By JON KRAWCZYNSKI, AP Basketball Writer
MINNEAPOLIS (AP) -- The Minnesota Golden Gophers have been here before.
They've steamrolled through cushy nonconference schedules to crack the AP Top 25 and raise some optimism for the season. Then the Big Ten comes along and roughs them up.
This year, they say they're different. Well, they're about to find out.
No. 11 Minnesota (12-1) hosts 19th-ranked Michigan State (11-2) in the Big Ten opener Monday, with a chance to set a new tone. The Gophers have had just two winning records in conference play in the last 15 years. In the previous two seasons, they've gone 23-2 in nonconference play and 12-24 against the heavyweights in their conference.
And they know it.
"We've definitely got a lot to prove," senior forward Rodney Williams said. "We finished, what, 6-12 the last two years? We want to come into the Big Ten season and start off the right way. Usually we come out with a loss in the first game, and that hasn't ended too well for us in the Big Ten season. So we want to come out and get this 'W' right away and see what happens."
With Trevor Mbakwe healthy, Andre Hollins emerging as a top-flight point guard and more depth than Tubby Smith has ever had at Minnesota, the Gophers head into the Big Ten opener brimming with confidence. They have the highest ranking since they went to the Final Four in 1996-97 and have a nice mix of athleticism on the perimeter and muscle in the paint to stand up to the rugged schedule that awaits.
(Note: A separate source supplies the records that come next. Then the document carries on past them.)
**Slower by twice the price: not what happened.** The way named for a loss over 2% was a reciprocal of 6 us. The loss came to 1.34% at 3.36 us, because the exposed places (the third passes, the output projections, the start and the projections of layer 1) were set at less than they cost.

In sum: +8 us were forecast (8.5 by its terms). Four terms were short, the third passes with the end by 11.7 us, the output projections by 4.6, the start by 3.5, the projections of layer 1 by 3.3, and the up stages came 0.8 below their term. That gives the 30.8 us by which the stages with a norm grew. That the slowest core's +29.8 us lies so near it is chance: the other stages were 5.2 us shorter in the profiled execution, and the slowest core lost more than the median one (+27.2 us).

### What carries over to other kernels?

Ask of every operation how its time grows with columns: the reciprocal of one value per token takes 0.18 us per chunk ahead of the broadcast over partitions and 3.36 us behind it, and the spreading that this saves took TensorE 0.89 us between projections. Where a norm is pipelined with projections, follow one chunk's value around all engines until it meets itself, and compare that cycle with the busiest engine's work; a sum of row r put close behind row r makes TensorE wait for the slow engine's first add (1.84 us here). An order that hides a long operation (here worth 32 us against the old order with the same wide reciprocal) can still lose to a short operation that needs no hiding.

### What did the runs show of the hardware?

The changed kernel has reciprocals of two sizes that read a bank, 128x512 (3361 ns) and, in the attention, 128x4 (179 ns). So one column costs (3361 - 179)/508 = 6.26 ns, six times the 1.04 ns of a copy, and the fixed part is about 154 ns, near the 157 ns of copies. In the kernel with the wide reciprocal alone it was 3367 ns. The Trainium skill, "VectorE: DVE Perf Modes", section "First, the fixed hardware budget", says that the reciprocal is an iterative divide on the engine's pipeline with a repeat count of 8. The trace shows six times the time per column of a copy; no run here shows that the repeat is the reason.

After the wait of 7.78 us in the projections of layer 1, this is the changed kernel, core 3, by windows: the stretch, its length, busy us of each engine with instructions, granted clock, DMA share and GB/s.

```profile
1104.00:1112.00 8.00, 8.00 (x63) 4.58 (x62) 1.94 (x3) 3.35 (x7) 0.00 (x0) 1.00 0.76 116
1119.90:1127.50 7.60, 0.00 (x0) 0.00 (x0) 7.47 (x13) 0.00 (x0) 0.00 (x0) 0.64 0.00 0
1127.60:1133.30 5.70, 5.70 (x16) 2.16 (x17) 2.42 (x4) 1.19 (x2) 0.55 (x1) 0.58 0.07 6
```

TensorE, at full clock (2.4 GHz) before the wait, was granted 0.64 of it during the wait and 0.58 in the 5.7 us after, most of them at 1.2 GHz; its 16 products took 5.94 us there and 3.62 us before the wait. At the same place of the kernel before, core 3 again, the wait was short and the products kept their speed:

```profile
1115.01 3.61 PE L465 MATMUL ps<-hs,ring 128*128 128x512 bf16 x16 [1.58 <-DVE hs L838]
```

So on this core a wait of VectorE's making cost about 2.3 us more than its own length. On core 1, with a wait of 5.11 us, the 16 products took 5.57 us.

Smith has ridden players hard in his first five seasons since coming to Minnesota from Kentucky, a demanding approach that hasn't always sat well with some of the Gophers. But in his sixth season, he appears to finally have the mix of tenacious defenders and mentally tough veterans that he's been looking for.
"This group has really made it a lot of fun coming to practice," Smith said. "They're sort of coaching themselves, and that's what good teams do. It's kind of like in the classroom when the teacher shows up and people are so excited about learning and being around one another. It makes it easier to teach and coach."
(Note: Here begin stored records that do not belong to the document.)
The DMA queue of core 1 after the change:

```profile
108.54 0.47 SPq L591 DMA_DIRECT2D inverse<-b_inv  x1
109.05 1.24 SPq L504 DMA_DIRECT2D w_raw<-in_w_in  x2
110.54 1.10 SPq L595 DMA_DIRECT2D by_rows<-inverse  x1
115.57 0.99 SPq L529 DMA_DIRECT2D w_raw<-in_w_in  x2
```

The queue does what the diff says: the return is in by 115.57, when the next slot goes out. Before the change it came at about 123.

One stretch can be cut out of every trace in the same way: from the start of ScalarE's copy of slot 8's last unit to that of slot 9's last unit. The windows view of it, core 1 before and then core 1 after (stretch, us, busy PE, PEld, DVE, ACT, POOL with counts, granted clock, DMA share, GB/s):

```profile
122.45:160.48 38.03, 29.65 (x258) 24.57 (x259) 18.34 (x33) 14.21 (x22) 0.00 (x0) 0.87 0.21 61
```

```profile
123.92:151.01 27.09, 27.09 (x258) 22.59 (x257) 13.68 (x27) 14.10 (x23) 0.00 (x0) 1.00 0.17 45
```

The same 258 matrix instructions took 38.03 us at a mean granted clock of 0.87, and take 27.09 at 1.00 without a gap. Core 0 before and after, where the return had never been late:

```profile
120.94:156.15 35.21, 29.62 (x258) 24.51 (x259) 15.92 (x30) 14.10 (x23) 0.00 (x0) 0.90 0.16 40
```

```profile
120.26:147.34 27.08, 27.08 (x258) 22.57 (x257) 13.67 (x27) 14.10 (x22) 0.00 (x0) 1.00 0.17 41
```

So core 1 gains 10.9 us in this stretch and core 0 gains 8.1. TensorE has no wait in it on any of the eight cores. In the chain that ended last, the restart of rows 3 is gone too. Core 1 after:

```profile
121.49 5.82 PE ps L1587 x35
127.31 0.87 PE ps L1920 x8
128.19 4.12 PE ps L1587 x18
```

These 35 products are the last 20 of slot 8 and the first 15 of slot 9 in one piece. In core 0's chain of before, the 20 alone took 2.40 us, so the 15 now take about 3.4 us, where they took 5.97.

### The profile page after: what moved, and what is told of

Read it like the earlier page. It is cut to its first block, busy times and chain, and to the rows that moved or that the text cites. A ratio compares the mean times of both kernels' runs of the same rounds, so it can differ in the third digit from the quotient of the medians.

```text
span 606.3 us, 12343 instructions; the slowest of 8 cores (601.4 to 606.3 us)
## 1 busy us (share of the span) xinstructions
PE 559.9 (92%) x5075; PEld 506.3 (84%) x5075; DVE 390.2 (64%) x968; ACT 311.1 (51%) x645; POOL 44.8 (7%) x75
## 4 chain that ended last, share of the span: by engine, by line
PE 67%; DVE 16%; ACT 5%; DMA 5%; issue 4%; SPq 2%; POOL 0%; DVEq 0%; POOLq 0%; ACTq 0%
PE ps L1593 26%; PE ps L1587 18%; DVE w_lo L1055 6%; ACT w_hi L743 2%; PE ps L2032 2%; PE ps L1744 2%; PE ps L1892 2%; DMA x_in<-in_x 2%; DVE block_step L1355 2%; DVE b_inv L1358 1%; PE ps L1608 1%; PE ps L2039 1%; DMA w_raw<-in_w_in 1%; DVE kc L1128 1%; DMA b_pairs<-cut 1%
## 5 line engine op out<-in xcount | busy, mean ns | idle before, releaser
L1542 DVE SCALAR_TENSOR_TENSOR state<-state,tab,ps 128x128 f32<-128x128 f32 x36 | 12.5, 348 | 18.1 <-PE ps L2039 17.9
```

Mbakwe hasn't played in a Big Ten game in nearly two years while he's worked his way back from a torn ACL in his right knee. He came off the bench for the first 12 games but was re-inserted into the starting lineup against Lafayette last week, and he said he's getting close to being all the way back.
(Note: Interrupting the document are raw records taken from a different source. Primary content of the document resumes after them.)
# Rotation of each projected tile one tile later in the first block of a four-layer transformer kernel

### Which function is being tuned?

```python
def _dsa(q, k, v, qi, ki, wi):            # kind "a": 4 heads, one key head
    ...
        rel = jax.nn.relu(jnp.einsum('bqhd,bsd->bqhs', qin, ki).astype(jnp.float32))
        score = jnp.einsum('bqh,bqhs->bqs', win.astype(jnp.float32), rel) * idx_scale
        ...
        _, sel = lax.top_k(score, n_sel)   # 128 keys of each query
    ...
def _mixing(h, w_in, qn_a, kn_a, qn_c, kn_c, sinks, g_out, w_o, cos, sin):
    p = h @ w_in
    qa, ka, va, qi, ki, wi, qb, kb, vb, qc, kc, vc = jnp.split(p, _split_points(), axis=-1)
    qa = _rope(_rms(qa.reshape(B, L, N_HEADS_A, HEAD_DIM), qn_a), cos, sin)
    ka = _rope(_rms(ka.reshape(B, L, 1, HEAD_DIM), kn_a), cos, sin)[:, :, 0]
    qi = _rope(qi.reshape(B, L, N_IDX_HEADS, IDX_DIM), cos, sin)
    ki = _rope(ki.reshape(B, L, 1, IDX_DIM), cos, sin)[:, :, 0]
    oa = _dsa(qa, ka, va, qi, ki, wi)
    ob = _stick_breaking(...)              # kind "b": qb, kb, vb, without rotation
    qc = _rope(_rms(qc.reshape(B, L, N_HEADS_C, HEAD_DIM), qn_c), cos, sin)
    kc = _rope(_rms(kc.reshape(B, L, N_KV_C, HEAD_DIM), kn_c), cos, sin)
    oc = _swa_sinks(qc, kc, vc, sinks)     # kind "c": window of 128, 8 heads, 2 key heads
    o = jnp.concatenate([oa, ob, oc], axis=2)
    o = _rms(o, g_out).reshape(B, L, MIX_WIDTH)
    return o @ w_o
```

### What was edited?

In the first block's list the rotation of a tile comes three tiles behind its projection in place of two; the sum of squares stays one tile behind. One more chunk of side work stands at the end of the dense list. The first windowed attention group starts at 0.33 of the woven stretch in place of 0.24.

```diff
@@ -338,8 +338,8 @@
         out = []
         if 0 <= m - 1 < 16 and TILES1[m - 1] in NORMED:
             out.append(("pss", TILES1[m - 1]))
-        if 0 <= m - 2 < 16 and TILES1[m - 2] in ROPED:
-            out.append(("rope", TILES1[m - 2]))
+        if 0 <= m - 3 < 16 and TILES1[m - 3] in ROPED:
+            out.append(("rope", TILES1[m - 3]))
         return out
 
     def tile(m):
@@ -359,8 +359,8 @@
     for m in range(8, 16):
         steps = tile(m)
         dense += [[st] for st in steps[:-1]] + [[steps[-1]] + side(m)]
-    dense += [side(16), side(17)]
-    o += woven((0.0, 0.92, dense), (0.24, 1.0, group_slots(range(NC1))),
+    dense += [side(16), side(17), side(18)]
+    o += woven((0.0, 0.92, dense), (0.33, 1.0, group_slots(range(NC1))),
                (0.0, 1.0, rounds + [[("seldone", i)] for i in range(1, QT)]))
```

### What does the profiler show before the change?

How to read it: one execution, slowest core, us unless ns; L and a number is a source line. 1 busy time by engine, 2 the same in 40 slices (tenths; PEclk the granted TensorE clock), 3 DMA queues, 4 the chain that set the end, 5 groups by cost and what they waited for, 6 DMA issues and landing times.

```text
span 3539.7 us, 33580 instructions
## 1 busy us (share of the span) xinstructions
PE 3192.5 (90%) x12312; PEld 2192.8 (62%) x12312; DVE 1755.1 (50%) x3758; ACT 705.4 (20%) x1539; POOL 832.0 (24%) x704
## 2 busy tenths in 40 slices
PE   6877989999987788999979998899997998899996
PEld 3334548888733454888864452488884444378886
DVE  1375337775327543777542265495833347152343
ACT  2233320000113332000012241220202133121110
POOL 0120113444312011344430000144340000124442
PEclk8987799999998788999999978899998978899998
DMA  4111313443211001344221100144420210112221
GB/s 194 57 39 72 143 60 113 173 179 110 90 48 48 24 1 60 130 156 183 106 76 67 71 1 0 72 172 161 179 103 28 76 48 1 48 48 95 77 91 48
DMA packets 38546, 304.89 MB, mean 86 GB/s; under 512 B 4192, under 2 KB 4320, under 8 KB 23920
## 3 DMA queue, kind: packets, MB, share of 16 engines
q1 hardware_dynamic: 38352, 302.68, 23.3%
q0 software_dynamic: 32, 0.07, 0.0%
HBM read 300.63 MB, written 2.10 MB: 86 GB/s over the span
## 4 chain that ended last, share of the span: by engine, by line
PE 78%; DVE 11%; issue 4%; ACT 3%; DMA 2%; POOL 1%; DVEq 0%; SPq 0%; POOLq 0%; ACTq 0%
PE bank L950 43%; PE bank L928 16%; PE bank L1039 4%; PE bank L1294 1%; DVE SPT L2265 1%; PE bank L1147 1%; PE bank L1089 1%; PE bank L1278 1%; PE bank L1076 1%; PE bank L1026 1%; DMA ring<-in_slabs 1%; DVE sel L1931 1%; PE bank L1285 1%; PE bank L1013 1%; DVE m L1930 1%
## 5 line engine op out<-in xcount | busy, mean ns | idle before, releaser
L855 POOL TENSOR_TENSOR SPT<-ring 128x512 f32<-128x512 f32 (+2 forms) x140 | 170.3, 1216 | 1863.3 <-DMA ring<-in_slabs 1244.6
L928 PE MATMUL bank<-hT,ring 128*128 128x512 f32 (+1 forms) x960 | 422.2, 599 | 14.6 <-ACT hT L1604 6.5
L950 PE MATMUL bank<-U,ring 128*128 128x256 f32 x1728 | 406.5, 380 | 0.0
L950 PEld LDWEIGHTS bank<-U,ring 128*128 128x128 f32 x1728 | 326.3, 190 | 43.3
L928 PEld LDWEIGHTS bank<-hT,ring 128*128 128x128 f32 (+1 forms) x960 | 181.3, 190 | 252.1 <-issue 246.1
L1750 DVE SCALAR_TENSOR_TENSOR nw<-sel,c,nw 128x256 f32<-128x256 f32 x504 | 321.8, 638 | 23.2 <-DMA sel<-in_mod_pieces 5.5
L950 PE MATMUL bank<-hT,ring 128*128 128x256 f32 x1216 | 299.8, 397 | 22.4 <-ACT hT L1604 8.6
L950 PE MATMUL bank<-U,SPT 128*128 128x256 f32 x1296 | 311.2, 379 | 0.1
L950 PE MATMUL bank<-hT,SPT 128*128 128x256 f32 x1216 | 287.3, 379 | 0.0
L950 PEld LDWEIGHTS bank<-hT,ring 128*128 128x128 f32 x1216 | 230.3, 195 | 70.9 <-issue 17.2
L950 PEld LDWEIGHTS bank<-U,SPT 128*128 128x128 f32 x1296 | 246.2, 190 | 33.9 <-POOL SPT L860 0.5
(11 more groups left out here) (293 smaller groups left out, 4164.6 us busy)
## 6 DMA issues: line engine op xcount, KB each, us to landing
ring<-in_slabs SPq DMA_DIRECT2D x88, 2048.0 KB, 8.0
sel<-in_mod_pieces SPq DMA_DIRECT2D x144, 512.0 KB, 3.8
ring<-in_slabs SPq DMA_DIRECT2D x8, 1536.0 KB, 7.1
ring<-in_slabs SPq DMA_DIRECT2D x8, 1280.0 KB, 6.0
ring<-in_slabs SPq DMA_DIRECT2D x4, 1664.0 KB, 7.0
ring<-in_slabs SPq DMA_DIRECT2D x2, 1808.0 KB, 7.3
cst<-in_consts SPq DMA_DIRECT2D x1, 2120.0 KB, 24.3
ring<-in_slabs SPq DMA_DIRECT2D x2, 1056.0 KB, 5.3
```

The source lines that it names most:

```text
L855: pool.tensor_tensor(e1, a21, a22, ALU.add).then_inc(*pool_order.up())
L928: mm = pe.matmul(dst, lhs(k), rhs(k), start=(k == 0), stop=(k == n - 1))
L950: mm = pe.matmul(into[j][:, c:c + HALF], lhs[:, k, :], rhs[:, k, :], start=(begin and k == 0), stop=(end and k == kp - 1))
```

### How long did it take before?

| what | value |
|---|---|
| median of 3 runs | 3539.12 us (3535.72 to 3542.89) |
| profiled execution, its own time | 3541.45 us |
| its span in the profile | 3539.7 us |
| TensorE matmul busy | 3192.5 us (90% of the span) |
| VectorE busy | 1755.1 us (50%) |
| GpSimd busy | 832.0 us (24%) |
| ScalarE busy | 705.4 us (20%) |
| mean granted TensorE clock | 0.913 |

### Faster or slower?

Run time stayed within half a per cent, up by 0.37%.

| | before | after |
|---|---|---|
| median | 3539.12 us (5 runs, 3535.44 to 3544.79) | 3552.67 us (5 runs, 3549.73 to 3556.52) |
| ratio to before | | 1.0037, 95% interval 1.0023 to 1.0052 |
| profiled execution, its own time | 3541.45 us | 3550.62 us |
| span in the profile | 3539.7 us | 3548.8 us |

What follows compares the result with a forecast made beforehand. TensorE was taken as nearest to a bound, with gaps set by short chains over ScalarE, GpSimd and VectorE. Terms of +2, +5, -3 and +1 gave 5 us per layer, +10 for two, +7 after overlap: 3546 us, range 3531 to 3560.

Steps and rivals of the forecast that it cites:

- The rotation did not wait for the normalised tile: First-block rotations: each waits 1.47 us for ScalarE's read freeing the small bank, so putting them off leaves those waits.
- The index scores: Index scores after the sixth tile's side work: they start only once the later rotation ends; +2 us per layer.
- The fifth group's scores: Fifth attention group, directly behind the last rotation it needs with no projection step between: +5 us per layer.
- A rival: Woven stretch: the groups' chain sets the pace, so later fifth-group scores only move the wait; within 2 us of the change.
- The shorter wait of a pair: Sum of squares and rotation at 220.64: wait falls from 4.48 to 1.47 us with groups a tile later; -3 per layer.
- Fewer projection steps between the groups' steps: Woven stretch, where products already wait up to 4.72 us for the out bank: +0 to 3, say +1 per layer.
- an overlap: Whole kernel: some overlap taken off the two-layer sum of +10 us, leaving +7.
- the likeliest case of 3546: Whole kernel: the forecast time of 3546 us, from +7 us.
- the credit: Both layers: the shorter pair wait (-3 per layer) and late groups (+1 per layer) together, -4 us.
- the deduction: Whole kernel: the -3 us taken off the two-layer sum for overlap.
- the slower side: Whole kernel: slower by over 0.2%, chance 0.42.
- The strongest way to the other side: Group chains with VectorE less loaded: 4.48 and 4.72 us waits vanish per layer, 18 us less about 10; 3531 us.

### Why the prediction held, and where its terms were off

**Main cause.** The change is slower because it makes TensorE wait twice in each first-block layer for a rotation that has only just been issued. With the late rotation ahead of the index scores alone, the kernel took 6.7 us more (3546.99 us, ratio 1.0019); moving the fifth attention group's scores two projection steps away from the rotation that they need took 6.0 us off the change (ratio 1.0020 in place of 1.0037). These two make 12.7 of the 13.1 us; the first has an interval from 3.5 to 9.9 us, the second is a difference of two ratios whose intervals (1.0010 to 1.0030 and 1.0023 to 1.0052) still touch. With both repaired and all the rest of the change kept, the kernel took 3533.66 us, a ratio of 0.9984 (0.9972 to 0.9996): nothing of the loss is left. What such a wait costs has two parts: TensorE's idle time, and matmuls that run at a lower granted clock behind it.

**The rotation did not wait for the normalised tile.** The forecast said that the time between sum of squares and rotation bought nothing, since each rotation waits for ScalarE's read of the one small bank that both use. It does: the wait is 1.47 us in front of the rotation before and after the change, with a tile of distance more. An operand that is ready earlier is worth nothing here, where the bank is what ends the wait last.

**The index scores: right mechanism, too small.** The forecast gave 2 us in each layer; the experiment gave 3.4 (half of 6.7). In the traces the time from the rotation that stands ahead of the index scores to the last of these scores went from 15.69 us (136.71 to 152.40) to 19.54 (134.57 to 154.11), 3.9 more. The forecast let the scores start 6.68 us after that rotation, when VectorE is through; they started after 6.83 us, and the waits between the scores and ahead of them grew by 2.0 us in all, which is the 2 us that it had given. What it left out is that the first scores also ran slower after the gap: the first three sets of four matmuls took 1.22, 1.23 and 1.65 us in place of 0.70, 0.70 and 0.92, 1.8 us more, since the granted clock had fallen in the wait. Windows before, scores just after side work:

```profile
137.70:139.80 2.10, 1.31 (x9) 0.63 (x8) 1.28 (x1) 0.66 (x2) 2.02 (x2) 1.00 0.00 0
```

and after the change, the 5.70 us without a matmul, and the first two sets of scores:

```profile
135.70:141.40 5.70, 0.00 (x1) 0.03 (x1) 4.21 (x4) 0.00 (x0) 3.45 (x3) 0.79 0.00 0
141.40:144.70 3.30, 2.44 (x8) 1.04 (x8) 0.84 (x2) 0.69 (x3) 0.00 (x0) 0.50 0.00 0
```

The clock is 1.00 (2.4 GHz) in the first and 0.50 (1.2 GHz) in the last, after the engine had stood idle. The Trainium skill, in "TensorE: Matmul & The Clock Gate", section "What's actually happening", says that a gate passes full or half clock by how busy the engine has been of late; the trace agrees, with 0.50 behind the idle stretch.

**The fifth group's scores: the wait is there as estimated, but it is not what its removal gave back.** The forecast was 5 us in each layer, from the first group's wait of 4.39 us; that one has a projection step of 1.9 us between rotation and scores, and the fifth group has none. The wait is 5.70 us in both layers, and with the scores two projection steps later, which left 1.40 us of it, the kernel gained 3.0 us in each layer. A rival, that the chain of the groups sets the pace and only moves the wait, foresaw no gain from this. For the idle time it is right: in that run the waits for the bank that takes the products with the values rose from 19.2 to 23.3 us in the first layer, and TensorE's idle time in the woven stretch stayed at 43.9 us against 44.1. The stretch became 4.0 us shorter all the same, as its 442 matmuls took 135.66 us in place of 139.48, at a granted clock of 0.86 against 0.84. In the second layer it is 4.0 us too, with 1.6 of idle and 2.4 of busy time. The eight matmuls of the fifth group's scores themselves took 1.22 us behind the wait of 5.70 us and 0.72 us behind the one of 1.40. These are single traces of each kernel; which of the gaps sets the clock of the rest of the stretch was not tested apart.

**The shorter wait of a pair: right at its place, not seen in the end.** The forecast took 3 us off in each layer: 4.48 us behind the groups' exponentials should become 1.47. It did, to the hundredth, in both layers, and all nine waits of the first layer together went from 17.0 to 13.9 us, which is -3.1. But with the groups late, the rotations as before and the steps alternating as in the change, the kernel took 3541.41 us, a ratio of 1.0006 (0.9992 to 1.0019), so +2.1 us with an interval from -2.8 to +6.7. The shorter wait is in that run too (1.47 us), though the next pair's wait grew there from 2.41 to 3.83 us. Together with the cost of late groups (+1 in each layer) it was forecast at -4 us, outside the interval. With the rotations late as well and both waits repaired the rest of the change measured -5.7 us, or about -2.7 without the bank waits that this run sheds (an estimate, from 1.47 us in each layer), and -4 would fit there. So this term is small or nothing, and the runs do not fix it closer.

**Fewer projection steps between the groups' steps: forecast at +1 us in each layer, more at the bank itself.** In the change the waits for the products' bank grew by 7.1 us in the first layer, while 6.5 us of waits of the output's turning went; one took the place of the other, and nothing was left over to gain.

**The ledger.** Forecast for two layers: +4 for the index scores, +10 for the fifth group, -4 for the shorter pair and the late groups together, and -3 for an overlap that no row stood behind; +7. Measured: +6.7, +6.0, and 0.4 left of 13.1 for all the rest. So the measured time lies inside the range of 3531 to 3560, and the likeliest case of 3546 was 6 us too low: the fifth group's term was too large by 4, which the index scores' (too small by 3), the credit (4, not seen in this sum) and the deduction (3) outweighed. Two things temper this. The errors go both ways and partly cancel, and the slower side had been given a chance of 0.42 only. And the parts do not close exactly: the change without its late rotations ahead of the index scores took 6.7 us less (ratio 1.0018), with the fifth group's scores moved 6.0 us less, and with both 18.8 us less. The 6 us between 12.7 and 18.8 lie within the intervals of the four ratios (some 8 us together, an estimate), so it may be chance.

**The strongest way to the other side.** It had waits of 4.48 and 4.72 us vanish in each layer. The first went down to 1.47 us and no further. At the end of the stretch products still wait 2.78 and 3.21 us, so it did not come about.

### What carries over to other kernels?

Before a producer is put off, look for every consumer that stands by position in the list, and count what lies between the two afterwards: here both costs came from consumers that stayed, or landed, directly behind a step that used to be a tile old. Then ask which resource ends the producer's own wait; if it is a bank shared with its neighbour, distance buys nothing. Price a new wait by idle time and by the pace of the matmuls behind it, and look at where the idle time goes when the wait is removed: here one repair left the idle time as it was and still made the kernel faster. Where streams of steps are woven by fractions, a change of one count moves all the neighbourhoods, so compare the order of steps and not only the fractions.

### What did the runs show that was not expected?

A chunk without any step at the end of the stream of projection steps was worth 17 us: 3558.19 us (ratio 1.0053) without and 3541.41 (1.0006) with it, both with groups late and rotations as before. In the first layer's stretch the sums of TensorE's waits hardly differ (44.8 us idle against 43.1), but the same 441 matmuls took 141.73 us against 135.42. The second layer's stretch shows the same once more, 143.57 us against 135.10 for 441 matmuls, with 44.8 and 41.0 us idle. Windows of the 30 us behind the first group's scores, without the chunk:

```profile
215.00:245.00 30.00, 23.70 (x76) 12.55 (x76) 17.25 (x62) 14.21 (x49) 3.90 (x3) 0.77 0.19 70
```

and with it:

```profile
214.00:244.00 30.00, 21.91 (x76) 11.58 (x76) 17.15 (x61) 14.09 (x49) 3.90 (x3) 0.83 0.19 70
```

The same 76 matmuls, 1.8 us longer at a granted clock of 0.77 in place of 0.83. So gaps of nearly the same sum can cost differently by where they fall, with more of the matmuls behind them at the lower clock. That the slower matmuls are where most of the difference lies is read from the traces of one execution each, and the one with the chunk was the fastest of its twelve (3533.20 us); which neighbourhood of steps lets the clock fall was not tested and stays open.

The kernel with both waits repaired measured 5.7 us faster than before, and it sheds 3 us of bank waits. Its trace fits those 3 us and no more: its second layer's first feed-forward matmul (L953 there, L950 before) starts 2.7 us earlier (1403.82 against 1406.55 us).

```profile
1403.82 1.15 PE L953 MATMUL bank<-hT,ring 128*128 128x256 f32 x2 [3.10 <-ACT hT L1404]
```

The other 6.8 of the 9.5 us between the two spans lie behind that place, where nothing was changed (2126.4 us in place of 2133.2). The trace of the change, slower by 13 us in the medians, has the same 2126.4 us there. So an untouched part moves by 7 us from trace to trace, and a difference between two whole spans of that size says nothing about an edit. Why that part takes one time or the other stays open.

"I'm excited about going up against another top-20 team, especially one that's coached by coach (Tom) Izzo, one of the best coaches in America," Mbakwe said. "We're excited. It's a New Year's game. It's a chance for us to really set the tone and send a statement out that we're serious this year. And we're all up for the challenge."
This season could be the most challenging in the Big Ten in years. Six teams are ranked in the top 20, including three ahead of the Gophers.
"We start the Big Ten season off against Michigan State, probably one of the most physical teams in the country. You're playing against better competition, and we'll definitely have to limit our turnovers and stuff like that," Mbakwe said. "We can't beat ourselves. The level of intensity picks up, and we're excited for the challenge."
The Gophers are 1-4 in Big Ten openers under Smith and have lost four straight to the Spartans, who have shown a knack in the past of deflating Minnesota's balloon just when things started looking up. So in some ways, the schedule couldn't unfold any better for the Gophers.
They get a team that has owned them on their floor on the last day of 2012. If this season is going to be different, this game will go a long way toward showing it.
"We can definitely contend for a Big Ten title, and we know that,'' Williams said. "We've just got to come out and prove that to everybody else."
AP Sports Writer Dave Campbell contributed to this story.